Where May Projects be Located?

  • In the geographic boundary of the Coast Salmon Partnership, which includes any watershed between Cape Flattery and Cape Disappointment that drains directly into the Pacific Ocean


  • In the geographic boundary of one of the four Coastal Marine Resource Committees (North Pacific Coast [includes portions of Clallam and Jefferson Counties]; Grays Harbor County; Pacific County; or Wahkiakum County).
Map of Washington's northern coast


Funding comes from the sale of bonds and is awarded every 2 years.

Grant Limits

There are no requirements for minimum requests. The maximum request is $2 million.

Match Details

No match is required, though it is encouraged.

Eligible Projects

  • Acquisition: Purchase of land, access, or other property rights in fee title or less than fee, such as conservation easements
  • Restoration: Projects that bring a site back to its original, historic function as part of a natural ecosystem, or improve or enhance the ecological functionality of a site. Restoration projects may include elements such as fish passage, diversion, habitat improvements, beaver reintroduction, knotweed control, stewardship, stream bank stabilization and plantings, erosion control, water conservation, and road decommissioning.
  • Planning: Assessments and inventories
  • Knowledge Building Projects: Project where there is a high level of confidence in cost-effective, sustained ecosystem or resiliency benefits, and where experimentation and monitoring could substantially reduce uncertainty and improve project effectiveness and efficiency
  • Combination Projects: Projects that include acquisition and either restoration or planning elements

Ineligible Projects

  • Acquisition through eminent domain
  • Acquisitions, work, or materials purchased before the project agreement start date
  • Building or indoor facility construction
  • Converting from septic to sewage treatment systems
  • Costs to apply for other grants
  • Effectiveness monitoring costs
  • Environmental cleanup of soils or materials contaminated above levels in the Model Toxics Control Act
  • Fish harvest and harvest management activities
  • Fishing license buy-back
  • Infrastructure elements, such as sewer treatment facilities, surface and stormwater management systems, flood management structures, and water supply systems
  • Land leases, except for projects on state-owned aquatic lands
  • Lobbying or legislative activities
  • Maintenance as stand-alone projects
  • Mitigation projects, activities, or funds
  • Operation or construction of fish hatcheries, net pens, artificial rearing facilities, remote site incubation systems, and supplementation
  • Operation of hydropower facilities
  • Park facilities or structures
  • Projects that do not address an important habitat condition or natural process, or that focus mainly on supplying a secondary need
  • Projects with the primary objective of providing recreational access or remediating chemical contamination
  • Purchase of existing structures that are not essential to the functions or operation and maintenance of the funded site
  • Work that relieves obligatory compensation or mitigation requirements

The Process

Funding is based upon the scoring and ranking recommendations of the Technical Review Panel. 

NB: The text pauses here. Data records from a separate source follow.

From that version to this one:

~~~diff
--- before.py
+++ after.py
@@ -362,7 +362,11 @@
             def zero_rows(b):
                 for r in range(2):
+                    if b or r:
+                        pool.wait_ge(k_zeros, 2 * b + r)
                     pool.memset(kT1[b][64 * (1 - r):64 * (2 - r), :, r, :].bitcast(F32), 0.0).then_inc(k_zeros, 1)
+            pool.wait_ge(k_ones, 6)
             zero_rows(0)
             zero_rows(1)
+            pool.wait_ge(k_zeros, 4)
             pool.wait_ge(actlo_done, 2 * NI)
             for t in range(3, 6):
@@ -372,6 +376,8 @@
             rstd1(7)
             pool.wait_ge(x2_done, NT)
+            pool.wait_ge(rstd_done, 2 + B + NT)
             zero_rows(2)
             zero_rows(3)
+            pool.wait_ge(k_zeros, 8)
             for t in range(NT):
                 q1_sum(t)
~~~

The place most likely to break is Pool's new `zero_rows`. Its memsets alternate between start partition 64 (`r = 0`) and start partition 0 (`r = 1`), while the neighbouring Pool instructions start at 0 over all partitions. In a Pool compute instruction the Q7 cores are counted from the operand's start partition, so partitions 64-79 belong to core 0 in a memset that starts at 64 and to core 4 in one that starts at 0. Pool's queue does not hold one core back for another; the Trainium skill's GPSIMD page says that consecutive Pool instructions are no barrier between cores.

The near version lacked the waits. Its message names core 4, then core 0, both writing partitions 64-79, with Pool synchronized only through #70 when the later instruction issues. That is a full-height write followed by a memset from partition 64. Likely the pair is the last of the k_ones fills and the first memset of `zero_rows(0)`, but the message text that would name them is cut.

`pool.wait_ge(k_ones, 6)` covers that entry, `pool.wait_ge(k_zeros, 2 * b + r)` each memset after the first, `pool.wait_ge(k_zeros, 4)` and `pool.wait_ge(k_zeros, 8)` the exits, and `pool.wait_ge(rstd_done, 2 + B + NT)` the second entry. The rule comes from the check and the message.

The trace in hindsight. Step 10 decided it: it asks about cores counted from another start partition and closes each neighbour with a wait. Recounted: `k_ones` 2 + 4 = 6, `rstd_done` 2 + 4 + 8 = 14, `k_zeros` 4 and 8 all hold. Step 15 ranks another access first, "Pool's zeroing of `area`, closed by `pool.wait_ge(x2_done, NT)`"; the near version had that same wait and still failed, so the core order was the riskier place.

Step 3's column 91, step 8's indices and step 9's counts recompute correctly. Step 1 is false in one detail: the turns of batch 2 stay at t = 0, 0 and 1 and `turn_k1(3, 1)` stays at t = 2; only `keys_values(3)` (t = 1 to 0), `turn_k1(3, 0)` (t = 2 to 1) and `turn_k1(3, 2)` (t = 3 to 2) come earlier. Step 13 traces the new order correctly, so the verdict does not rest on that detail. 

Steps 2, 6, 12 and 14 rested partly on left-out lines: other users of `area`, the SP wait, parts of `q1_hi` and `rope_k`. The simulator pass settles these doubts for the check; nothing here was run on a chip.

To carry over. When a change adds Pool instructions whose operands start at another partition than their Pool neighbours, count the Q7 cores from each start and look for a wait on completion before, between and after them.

The panel reviews project applications to ensure that the projects create actual environmental and job benefits, have costs that do not outweigh the anticipated benefits, and have a high likelihood of being successful. To do so, team members review applications, visit project sites, and provide feedback to grant applicants.

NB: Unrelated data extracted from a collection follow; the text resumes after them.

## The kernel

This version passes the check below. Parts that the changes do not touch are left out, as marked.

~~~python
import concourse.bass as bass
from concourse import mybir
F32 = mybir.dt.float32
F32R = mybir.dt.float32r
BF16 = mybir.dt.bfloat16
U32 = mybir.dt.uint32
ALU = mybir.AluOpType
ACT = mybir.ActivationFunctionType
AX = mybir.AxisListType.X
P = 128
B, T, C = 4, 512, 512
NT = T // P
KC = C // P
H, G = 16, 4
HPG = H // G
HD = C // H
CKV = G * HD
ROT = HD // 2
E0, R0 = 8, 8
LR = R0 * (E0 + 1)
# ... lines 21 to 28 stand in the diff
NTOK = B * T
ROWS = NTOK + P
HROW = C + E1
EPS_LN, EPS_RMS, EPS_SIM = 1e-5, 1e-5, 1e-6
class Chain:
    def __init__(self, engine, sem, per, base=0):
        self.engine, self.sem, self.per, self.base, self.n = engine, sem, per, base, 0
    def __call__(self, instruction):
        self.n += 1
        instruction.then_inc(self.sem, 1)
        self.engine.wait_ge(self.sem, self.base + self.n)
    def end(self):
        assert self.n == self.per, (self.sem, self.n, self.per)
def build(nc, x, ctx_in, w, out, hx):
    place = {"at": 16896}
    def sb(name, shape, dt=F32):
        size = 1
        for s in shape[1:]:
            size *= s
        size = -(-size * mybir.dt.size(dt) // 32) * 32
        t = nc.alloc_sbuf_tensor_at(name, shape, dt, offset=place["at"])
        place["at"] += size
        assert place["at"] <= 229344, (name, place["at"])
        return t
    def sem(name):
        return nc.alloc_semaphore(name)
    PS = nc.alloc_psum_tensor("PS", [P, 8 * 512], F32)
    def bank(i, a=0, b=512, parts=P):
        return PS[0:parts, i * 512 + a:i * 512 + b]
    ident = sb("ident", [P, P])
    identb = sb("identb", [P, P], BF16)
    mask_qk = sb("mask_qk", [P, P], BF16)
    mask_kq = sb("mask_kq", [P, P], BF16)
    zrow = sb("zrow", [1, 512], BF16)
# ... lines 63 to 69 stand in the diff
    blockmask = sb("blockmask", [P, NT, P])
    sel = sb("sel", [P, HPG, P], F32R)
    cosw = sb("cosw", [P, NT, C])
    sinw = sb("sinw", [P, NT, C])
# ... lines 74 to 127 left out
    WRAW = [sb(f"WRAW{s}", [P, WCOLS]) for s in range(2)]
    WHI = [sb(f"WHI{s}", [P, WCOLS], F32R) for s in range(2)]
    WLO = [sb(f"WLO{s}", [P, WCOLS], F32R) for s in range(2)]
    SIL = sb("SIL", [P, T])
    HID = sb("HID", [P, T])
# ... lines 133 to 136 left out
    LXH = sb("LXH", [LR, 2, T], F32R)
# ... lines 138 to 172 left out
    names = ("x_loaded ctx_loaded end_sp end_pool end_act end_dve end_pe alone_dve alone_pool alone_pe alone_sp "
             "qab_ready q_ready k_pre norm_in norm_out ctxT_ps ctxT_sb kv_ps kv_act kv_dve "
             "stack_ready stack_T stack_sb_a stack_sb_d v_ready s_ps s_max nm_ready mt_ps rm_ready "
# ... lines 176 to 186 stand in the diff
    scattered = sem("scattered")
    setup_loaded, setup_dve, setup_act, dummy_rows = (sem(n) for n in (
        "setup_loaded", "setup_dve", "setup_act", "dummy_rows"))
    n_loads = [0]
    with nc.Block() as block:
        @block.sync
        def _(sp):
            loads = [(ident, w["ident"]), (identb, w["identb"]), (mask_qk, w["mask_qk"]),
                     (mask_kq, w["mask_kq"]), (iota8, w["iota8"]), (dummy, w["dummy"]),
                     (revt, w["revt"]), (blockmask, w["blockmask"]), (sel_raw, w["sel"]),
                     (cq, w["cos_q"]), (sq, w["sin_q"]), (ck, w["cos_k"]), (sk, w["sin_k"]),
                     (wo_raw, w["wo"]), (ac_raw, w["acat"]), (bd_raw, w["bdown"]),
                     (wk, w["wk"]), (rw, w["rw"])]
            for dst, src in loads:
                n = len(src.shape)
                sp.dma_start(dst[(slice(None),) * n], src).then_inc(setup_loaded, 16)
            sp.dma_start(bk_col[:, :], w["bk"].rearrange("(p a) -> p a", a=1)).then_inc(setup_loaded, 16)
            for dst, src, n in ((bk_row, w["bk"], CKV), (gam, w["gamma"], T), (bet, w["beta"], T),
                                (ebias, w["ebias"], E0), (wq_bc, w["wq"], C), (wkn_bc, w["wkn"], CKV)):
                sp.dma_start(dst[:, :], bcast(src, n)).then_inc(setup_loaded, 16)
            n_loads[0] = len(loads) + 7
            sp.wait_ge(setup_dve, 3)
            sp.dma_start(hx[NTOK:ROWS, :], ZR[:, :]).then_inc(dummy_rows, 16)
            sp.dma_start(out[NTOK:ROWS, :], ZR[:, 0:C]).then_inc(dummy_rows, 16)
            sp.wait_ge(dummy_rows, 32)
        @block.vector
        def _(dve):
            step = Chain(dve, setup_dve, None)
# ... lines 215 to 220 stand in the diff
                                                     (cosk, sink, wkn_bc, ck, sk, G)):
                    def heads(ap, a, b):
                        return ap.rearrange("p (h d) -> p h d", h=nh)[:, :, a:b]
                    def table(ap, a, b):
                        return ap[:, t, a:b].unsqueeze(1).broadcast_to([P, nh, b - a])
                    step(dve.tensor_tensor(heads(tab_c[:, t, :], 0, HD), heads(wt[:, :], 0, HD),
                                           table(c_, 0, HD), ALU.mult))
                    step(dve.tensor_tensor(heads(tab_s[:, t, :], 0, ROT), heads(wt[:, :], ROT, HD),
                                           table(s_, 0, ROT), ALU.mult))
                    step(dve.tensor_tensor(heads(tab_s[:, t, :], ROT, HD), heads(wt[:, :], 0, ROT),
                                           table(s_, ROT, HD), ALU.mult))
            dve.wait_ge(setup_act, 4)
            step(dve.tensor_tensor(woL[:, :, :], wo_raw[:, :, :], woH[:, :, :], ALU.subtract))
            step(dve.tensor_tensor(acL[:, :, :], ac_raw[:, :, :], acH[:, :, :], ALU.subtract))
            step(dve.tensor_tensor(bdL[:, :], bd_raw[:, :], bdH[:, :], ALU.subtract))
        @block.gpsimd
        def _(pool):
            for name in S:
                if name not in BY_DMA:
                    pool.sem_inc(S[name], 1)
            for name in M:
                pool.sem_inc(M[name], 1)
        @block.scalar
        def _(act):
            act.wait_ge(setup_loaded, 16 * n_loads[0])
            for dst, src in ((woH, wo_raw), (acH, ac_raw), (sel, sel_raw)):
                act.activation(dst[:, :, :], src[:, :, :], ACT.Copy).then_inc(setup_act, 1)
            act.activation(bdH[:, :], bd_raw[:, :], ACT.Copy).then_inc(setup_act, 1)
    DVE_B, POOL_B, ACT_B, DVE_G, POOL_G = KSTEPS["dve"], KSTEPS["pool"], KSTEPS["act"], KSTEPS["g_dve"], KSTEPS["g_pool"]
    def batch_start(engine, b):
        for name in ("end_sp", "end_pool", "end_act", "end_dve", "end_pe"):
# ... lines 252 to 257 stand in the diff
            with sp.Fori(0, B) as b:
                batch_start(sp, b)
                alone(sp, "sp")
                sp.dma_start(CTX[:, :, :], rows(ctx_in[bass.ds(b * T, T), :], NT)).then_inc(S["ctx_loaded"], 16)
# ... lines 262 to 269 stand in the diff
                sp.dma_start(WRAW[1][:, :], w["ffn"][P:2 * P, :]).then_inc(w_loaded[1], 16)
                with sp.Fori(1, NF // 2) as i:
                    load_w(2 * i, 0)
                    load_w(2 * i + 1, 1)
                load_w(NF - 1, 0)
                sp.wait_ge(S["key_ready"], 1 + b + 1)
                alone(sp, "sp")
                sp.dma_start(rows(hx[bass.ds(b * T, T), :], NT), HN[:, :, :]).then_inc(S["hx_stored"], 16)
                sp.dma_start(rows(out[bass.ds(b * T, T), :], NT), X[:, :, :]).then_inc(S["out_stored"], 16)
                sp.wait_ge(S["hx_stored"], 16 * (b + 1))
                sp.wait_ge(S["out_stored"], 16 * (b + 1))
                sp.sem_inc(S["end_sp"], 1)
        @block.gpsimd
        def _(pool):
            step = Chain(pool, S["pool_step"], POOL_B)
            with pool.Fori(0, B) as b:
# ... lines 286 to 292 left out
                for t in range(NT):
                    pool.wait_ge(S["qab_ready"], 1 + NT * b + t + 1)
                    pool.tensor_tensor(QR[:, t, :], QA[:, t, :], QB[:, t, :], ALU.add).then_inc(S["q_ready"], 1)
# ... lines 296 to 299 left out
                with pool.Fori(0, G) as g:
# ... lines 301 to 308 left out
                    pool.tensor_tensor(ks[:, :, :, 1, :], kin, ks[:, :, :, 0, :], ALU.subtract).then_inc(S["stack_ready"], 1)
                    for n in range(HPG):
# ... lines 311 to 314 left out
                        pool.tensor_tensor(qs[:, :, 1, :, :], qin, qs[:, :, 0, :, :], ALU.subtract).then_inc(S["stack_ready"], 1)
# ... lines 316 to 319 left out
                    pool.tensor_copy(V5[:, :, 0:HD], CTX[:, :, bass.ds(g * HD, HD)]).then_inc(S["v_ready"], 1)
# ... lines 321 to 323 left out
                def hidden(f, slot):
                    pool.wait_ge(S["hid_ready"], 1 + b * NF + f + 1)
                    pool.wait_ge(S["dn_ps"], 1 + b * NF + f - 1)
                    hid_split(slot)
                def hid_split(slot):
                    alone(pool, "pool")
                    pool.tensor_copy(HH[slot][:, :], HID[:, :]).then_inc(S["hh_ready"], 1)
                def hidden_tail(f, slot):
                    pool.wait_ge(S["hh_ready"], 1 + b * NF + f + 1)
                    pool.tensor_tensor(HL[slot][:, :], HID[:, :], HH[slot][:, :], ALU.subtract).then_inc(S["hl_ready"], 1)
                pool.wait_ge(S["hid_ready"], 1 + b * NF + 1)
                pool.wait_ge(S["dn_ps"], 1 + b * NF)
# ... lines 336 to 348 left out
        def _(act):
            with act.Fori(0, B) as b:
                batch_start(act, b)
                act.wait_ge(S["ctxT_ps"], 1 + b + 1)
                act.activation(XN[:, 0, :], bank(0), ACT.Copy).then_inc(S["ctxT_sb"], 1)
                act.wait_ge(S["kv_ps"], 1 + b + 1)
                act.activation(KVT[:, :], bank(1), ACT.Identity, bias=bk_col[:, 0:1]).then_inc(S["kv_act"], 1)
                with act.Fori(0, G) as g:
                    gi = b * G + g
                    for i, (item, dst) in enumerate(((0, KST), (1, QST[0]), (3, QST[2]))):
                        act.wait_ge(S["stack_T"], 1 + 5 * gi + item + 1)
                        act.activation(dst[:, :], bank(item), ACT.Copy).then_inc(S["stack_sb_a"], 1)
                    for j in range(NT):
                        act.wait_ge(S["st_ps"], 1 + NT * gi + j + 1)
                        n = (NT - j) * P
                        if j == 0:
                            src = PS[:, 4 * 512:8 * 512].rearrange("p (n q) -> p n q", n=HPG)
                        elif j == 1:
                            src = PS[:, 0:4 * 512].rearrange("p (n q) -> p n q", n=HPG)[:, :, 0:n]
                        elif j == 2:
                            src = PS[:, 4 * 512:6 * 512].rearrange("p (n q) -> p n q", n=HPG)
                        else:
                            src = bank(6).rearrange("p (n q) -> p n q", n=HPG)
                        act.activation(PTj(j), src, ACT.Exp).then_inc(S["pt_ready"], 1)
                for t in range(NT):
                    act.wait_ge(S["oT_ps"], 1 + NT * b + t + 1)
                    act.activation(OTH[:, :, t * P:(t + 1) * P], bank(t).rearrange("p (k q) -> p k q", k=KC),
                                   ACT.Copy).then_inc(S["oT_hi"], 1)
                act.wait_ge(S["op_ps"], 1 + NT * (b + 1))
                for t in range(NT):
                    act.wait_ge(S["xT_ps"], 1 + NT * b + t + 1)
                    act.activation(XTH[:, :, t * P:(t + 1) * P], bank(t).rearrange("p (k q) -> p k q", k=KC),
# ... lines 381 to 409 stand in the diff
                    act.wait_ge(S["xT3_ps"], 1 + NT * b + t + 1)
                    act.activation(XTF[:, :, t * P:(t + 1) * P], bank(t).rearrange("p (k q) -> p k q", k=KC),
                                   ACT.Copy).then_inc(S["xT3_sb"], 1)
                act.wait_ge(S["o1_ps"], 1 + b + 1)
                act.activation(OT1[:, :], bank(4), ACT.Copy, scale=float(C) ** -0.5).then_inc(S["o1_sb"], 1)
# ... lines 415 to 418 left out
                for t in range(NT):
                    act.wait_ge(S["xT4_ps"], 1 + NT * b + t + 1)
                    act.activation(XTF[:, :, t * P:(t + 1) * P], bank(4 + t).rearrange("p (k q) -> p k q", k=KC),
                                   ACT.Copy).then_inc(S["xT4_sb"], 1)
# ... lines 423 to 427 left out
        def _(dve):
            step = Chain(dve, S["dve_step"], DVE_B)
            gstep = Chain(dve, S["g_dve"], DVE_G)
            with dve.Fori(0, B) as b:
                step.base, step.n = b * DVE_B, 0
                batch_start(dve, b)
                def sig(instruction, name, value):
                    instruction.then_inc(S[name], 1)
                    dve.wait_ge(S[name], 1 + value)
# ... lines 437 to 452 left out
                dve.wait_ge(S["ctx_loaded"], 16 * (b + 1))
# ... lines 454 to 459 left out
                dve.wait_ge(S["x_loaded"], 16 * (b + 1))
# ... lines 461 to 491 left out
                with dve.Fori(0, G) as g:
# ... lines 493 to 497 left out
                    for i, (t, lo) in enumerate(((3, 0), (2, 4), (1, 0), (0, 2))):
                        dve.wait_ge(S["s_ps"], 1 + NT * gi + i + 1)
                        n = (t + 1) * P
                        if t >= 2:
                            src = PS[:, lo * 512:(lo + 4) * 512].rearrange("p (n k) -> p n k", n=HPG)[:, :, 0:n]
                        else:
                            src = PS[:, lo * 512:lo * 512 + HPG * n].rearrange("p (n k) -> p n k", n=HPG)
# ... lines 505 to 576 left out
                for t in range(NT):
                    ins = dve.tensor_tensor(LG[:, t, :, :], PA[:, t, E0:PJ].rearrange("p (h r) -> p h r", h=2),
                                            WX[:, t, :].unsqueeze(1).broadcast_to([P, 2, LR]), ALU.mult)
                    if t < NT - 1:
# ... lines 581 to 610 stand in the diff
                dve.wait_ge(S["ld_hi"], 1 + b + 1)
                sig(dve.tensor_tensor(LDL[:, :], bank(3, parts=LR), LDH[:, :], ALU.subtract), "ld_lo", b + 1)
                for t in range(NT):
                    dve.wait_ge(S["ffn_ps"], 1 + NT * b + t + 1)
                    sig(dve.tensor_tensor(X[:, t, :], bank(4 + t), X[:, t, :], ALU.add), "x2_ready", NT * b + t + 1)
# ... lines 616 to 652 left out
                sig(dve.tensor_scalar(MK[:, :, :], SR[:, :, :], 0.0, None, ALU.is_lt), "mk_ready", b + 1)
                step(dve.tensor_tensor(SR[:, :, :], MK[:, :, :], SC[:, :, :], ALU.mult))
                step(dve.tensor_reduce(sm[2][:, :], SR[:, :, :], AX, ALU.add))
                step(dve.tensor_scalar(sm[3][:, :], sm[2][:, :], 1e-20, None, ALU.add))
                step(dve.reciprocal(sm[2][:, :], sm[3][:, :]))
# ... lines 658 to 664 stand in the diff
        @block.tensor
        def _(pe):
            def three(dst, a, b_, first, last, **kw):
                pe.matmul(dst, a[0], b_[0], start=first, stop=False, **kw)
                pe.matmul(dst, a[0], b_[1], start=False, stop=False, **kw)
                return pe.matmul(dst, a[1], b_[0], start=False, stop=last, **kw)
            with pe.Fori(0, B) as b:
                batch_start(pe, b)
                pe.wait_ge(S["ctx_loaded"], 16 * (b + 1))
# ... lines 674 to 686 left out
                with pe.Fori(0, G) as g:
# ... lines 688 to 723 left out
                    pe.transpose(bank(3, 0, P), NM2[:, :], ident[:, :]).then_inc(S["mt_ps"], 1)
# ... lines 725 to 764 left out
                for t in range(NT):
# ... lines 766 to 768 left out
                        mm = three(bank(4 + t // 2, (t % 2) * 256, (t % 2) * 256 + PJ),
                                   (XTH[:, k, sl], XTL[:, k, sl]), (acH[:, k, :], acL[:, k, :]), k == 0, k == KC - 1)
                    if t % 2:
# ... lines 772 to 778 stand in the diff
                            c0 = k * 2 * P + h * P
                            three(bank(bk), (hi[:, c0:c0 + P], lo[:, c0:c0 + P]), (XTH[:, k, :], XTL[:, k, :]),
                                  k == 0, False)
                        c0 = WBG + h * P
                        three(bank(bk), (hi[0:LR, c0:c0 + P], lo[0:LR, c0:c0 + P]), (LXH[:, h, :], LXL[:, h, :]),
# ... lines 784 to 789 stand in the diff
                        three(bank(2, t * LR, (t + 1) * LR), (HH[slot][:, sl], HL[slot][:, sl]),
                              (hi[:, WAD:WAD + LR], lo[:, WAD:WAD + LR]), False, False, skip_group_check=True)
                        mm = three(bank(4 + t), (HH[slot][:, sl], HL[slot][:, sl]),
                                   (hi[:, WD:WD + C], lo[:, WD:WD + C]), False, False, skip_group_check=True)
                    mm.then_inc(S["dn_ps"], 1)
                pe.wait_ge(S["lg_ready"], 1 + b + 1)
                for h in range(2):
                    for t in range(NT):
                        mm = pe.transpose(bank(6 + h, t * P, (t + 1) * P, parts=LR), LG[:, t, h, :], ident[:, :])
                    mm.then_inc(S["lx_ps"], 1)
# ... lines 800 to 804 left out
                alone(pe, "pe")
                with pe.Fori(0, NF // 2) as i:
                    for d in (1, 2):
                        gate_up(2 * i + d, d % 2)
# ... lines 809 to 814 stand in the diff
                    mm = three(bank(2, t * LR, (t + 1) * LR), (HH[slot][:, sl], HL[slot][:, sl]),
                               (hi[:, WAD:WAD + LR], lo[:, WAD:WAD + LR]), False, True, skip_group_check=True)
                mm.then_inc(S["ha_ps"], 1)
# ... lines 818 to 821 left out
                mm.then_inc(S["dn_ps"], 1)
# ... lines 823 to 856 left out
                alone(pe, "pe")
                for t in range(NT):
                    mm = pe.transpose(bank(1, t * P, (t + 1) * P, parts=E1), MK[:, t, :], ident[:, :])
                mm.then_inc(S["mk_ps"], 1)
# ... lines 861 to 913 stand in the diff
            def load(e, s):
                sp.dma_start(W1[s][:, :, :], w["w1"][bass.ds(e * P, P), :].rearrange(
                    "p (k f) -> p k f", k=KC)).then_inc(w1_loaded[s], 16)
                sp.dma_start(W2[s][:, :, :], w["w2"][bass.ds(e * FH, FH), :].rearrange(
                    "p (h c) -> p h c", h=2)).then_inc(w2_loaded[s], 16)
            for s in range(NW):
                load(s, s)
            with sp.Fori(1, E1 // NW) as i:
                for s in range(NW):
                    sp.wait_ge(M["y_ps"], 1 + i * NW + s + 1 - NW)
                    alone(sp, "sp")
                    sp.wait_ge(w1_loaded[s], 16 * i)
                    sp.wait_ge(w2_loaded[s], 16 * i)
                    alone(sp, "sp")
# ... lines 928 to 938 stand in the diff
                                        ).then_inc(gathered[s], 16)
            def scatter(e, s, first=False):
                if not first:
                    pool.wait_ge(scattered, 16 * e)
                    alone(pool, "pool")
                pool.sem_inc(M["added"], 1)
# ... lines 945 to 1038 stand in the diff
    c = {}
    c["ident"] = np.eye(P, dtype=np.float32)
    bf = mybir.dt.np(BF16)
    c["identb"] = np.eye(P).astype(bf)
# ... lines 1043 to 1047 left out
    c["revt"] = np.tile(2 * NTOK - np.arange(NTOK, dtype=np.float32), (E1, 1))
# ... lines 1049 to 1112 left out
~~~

The grants are submitted to the state Legislature for funding consideration.

Project Length

Grant recipients should complete projects within 2 years. Projects may be as long as 4 years.

Long-term Commitment

Acquisitions, including water right acquisition, must be forever.

Landowners are required to maintain unimpeded fish passage at the project site forever.

Other long-term obligations may be found in the project agreement and Manual 7: Long-Term Obligations.